On Thu, Jul 14, 2011 at 18:22, WereSpielChequers werespielchequers@gmail.com wrote:
To be honest I'm not particularly worried if people canvass their mates to give straight 5s to an obscure article that only a few hundred people will ever notice. I would anticipate that will happen whenever someone files an AFD on an article that is of interest to a particular fansite, and if anything it will be less disruptive to have a bunch of fans boost the articles ratings than it will be to deal with those same fans at the AFD. The positive ratings that really matter to editors on this site are things like FA and GA and I don't see this system replacing that.
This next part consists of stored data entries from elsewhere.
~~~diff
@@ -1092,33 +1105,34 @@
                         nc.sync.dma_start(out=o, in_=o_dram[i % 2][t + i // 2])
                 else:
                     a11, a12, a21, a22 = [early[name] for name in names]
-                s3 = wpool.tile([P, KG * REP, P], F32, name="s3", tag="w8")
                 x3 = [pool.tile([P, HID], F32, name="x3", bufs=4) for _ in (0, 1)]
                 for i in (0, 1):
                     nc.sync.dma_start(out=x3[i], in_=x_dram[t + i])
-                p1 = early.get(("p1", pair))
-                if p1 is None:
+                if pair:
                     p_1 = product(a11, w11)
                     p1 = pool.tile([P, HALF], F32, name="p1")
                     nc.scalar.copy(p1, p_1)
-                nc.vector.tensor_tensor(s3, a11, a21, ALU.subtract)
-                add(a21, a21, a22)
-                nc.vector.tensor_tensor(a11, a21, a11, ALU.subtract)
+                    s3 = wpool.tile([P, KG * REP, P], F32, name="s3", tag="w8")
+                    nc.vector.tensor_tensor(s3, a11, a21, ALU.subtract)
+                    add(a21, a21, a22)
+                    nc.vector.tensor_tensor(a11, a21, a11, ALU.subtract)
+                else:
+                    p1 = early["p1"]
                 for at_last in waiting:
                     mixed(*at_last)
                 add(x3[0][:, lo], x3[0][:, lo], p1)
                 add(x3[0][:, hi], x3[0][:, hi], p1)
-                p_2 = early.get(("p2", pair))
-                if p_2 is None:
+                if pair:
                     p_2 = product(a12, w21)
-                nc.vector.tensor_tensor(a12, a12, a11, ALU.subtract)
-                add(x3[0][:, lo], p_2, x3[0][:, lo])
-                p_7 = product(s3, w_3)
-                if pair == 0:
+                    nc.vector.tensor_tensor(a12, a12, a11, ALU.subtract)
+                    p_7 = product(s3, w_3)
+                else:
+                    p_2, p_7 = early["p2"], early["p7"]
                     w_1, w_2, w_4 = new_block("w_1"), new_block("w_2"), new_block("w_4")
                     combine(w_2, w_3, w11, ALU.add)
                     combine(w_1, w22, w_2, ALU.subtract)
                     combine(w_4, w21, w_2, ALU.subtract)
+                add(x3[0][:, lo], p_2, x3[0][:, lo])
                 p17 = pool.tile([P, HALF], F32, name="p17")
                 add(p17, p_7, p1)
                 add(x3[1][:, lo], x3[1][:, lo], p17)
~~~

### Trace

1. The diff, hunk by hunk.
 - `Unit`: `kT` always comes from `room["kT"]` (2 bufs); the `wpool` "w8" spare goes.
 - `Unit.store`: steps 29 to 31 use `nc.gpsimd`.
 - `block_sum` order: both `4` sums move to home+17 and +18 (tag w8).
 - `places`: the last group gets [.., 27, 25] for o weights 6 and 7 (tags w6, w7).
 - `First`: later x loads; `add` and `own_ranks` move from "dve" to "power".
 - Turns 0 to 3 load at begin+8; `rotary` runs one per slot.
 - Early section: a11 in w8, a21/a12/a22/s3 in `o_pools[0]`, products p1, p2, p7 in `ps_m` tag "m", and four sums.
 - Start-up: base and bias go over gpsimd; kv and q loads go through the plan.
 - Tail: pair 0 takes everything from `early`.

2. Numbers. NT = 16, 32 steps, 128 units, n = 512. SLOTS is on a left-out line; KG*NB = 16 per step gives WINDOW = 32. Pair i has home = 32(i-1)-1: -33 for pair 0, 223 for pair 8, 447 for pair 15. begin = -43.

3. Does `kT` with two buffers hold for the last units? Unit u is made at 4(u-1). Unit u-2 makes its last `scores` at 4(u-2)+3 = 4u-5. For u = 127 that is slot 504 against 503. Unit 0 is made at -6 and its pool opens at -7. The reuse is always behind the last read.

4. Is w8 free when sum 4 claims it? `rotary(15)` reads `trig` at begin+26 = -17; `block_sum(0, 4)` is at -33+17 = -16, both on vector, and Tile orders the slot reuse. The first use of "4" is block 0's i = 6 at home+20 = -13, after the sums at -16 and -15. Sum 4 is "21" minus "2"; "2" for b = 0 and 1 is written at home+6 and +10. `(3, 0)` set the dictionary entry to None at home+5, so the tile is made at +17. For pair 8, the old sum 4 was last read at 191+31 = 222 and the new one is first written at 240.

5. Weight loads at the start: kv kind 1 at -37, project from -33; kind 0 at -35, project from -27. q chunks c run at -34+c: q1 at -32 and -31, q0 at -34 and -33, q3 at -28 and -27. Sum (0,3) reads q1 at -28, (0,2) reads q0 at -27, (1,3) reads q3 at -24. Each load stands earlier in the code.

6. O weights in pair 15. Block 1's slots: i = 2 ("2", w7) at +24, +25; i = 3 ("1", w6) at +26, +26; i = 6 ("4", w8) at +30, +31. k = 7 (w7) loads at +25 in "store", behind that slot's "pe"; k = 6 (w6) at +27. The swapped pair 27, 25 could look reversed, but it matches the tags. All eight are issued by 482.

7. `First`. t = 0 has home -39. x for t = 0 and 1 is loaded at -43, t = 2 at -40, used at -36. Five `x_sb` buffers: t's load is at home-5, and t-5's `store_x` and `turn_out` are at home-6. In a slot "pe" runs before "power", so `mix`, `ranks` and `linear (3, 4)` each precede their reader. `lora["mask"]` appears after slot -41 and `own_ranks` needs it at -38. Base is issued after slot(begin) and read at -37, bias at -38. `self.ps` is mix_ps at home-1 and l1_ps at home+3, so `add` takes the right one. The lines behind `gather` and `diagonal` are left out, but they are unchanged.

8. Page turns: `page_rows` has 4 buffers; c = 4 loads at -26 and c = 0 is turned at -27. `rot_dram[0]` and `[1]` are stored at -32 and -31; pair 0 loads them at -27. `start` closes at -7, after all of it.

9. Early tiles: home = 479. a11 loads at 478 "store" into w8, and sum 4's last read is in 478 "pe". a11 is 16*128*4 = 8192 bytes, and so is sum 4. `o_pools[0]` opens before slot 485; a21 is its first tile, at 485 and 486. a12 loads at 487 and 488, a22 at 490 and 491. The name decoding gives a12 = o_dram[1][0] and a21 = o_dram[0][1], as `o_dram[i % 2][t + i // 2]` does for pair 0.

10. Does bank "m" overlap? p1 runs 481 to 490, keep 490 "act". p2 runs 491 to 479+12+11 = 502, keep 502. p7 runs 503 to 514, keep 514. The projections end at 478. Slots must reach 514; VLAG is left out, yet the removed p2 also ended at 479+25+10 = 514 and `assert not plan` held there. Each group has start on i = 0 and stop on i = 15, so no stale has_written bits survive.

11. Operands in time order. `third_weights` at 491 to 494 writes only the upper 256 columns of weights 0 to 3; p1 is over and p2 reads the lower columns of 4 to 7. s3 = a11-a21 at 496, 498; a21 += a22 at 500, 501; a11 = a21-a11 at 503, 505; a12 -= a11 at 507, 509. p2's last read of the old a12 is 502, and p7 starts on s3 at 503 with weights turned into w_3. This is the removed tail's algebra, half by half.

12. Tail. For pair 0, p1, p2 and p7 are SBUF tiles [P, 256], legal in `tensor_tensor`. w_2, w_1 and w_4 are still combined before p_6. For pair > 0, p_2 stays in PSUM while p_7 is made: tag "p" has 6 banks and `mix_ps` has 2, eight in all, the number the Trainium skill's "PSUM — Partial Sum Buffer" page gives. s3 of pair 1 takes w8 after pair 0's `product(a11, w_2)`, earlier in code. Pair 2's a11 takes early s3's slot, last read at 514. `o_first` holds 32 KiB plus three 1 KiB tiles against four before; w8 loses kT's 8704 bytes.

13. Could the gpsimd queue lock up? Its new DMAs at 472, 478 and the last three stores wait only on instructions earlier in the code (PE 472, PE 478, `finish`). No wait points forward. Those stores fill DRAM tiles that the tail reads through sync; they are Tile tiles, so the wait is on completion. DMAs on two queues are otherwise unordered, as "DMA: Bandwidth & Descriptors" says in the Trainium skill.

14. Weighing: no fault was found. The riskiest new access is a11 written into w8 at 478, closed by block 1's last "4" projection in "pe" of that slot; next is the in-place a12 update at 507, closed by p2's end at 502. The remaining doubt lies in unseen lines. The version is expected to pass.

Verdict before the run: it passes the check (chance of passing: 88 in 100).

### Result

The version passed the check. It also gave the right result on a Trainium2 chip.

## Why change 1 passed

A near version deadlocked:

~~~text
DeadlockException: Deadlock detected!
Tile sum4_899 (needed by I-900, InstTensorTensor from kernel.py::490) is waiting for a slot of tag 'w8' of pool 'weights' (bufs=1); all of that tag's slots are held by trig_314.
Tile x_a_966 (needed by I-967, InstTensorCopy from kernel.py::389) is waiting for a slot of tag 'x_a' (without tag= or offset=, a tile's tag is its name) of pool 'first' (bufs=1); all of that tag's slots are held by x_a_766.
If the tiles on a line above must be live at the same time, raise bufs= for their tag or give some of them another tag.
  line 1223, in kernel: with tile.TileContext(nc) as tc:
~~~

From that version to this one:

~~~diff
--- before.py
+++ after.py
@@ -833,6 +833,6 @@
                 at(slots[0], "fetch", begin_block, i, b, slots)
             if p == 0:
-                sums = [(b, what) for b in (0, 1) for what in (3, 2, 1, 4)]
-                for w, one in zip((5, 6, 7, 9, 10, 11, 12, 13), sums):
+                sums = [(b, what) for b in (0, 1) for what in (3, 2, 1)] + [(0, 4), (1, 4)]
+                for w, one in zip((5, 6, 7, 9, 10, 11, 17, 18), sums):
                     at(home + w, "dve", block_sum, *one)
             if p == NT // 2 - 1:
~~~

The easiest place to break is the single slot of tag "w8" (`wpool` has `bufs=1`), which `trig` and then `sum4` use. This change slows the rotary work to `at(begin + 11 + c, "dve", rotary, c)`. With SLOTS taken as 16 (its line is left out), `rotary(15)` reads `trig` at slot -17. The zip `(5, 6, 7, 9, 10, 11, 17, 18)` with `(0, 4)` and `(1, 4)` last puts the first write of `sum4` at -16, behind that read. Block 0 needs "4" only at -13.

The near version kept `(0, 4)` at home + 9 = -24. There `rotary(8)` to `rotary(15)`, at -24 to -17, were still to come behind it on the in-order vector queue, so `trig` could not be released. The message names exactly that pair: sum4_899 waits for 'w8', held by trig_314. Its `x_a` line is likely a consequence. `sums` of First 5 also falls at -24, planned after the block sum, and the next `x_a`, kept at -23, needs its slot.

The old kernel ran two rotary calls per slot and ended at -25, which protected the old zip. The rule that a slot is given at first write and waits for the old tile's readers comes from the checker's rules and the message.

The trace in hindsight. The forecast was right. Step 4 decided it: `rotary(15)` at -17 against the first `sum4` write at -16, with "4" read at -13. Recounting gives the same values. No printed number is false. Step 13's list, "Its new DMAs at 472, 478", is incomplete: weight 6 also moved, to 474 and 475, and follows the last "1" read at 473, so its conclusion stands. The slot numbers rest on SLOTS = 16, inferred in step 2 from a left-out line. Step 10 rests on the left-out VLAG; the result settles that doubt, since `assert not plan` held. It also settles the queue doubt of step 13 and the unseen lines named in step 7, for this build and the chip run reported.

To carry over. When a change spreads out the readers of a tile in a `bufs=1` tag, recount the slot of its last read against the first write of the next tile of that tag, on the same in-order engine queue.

I think the important think about the article feedback tool is that hopefully it will allow WikiProjects to prioritise article improvements. Let's say you are involved with WikiProject Philosophy: it'd be really useful to get a list of all the philosophy articles with article feedback statistics mixed in. If we have an article that is getting very variable ratings, going up and down all over the place, that's a useful measure for having passionate readers. If there's an article with organically occurring high ratings from the readers, that is something the WikiProject should collectively consider pushing towards Good Article or Featured Article.
The problem is we get the 'Bieber problem': people voting on the basis of their views of the article's subject rather than the article, so people who love Justin Bieber upvote it and people who loathe him downvote it, even though we are asking whether they think the article is good. The negative side is worse here: people downvoting the article as a kind of 'delete' vote - they think that saying the article is poor quality because we are giving too much coverage to a subject we shouldn't be giving coverage to.
There is a good side though: we can use the different categories quite usefully. If we have an article that is highly rated in three of the four criteria but not so well rated in another, that's potentially something we could flag up to WikiProjects as an area for improvement.
The article feedback tool is just that... a tool we can use to feed back into the project. It shouldn't ever be an end in itself.